Organisateurs : Alin Bostan et Lucia Di Vizio

Programme

10h45 : accueil

11h00-12h00 : Masha Vlasenko (Institute of Mathematics of the Polish Academy of Sciences, Varsovie, Pologne) 

Titre  : Integrality of instanton numbers [AFFICHER LES SLIDES]  

Résumé :  Instanton numbers of Calabi--Yau threefolds are defined by Gromov--Witten theory. They 'count' curves of fixed degree on the manifold. The actual definition involves integration over the moduli space of curves, which gives a priori rational numbers. Integrality of instanton numbers is an arithmetic counterpart of the mirror symmetry conjecture. Mirror theorem allows to express them in terms of solutions of a differential equation on the dual manifold. However, the integrality of instanton numbers is not clear from this expression. In 2002 Jan Stienstra outlined an approach to integrality using the p-adic Frobenius structure on the differential equation. In this talk we will explain an explicit and rather elementary construction of the Frobenius structure, which allows us to prove integrality of instanton numbers in some key examples of mirror symmetry. This is joint work with Frits Beukers.

12h15-14h15  : déjeuner  

14h30-15h30 : Duco van Straten (Johannes Gutenberg-Universität Mainz, Mayence, Allemagne)

Titre : Congruences, Kernels and Calabi-Yau operators

Résumé : In the talk I will report on older work and work in progress with V. Golyshev, A. Mellit and V. Roubtsov on multiplication kernels for differential operators and a classification approach for arithmetic differential operators of Calabi-Yau type.

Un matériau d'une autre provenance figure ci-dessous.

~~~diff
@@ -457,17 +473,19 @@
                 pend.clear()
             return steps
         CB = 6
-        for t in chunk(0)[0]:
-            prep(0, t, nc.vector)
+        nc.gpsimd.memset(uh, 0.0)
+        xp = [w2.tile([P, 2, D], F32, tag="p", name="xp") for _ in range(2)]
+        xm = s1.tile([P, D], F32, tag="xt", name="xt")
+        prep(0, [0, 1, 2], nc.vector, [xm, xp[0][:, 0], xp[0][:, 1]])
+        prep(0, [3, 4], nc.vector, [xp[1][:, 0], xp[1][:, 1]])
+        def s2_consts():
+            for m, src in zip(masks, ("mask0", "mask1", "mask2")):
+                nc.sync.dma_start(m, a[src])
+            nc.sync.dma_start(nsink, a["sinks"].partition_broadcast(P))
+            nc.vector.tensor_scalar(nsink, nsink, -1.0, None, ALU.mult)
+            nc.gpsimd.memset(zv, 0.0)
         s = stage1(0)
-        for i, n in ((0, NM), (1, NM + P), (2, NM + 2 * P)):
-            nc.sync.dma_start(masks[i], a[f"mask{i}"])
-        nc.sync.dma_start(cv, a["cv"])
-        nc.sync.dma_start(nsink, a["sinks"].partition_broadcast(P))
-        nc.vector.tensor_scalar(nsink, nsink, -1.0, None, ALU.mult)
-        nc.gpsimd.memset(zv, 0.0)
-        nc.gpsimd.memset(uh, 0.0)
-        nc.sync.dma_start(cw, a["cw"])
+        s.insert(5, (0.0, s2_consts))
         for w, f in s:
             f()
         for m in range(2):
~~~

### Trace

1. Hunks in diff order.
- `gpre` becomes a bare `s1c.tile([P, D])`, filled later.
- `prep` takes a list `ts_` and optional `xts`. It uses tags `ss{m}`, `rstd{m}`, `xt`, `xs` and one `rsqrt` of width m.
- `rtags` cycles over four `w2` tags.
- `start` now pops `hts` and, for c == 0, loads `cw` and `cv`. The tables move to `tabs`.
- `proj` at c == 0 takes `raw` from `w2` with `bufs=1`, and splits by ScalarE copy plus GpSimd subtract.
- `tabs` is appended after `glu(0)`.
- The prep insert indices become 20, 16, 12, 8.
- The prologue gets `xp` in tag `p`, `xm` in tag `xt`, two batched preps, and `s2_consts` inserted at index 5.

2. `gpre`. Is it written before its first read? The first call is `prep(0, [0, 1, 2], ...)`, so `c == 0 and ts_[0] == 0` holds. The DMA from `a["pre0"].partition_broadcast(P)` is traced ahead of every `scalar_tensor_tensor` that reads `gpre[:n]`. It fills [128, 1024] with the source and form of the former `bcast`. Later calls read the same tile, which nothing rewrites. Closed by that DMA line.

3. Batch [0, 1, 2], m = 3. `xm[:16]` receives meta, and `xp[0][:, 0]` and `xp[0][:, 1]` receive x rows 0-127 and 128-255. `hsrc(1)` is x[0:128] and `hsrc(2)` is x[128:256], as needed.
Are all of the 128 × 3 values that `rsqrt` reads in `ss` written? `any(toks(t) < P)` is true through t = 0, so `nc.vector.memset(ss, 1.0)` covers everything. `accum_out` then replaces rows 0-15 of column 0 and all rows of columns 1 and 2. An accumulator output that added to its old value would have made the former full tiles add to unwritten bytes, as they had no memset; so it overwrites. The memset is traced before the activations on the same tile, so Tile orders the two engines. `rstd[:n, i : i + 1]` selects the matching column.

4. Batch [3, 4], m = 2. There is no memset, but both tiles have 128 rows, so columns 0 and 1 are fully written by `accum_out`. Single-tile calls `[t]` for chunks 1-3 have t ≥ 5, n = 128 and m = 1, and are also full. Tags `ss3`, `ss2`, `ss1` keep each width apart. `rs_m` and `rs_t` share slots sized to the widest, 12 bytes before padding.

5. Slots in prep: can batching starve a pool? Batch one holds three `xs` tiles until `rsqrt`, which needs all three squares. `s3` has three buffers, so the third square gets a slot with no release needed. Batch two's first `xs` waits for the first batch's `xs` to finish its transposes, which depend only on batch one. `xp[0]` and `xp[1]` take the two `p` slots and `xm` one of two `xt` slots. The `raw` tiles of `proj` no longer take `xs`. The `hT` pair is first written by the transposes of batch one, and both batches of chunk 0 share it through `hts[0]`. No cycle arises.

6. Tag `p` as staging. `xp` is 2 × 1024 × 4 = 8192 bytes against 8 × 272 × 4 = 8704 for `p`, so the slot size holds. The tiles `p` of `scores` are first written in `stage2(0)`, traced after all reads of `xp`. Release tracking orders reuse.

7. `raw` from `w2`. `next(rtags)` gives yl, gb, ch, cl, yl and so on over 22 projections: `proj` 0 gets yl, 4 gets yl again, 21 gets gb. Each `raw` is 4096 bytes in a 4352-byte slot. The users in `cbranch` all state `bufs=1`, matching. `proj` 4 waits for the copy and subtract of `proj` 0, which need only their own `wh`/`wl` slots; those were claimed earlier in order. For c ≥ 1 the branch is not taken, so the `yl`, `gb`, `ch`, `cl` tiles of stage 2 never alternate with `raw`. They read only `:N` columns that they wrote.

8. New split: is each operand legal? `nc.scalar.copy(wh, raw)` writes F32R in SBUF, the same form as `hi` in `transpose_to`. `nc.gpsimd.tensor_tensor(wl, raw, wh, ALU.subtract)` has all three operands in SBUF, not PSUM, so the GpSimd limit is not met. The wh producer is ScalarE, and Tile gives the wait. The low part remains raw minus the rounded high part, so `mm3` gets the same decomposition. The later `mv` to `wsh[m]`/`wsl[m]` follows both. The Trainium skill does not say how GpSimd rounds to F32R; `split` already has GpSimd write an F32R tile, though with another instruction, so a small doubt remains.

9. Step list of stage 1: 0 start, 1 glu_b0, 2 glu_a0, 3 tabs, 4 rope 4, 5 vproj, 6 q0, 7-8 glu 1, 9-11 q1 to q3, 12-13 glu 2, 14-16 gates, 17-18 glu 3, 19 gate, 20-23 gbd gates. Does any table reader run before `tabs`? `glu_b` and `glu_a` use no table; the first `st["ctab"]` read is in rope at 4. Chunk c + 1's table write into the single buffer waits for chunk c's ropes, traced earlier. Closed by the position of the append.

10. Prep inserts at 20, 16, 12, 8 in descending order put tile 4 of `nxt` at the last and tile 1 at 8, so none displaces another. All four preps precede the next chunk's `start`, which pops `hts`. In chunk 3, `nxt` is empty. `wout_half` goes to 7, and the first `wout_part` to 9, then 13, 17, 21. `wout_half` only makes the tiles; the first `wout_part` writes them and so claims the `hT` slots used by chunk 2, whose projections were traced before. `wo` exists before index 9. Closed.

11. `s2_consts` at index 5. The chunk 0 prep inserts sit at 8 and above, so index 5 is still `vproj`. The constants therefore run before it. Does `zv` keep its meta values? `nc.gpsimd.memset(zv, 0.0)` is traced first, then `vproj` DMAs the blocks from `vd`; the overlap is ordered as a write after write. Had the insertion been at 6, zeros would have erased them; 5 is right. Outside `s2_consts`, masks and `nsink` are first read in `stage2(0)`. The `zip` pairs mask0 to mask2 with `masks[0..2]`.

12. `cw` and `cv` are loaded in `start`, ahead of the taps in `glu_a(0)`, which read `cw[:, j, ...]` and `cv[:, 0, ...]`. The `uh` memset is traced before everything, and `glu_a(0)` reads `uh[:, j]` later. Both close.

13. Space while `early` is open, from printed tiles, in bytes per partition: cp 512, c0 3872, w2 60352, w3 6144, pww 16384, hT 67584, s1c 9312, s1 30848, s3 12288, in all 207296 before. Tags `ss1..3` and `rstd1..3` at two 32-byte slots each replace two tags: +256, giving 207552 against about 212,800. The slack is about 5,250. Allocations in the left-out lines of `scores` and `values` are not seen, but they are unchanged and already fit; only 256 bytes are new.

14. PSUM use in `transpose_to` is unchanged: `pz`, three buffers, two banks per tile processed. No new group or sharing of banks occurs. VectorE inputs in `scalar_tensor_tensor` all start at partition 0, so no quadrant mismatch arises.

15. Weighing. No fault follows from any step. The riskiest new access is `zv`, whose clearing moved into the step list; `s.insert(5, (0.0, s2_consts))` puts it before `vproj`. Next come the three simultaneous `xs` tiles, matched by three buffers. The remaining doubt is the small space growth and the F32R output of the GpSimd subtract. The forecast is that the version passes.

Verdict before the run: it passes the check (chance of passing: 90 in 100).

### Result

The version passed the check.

15h45-16h45 : Jason Bell (University of Waterloo, Ontario, Canada)

Titre : A height gap theorem for coefficients of Mahler functions [AFFICHER LES SLIDES] 

Résumé :  Given a positive integer \(k\), a power series \(F(z)\) is said to be \(k\)-Mahler if it satisfies a non-trivial linear difference equation of the form
\[\sum_{i=0}^d p_i(z) F(z^{k^i}) = 0,\] with \(p_0,\ldots ,p_d\) polynomials. We consider \(k\)-Mahler series with coefficients in the field of algebraic numbers. The most fundamental way of understanding the complexity of algebraic numbers is arguably via their (logarithmic Weil) height, and we consider the asymptotic behaviour of the heights of coefficients of Mahler series, and show that their behaviour can be completely understood in terms and that all series fall into certain classes. In particular, we show that there are five different growth behaviours which can occur (with each of them occurring). We give an overview of the five classes and characterizations of when Mahler series fall into various classes. This is joint work with Boris Adamczewski and Daniel Smertnig.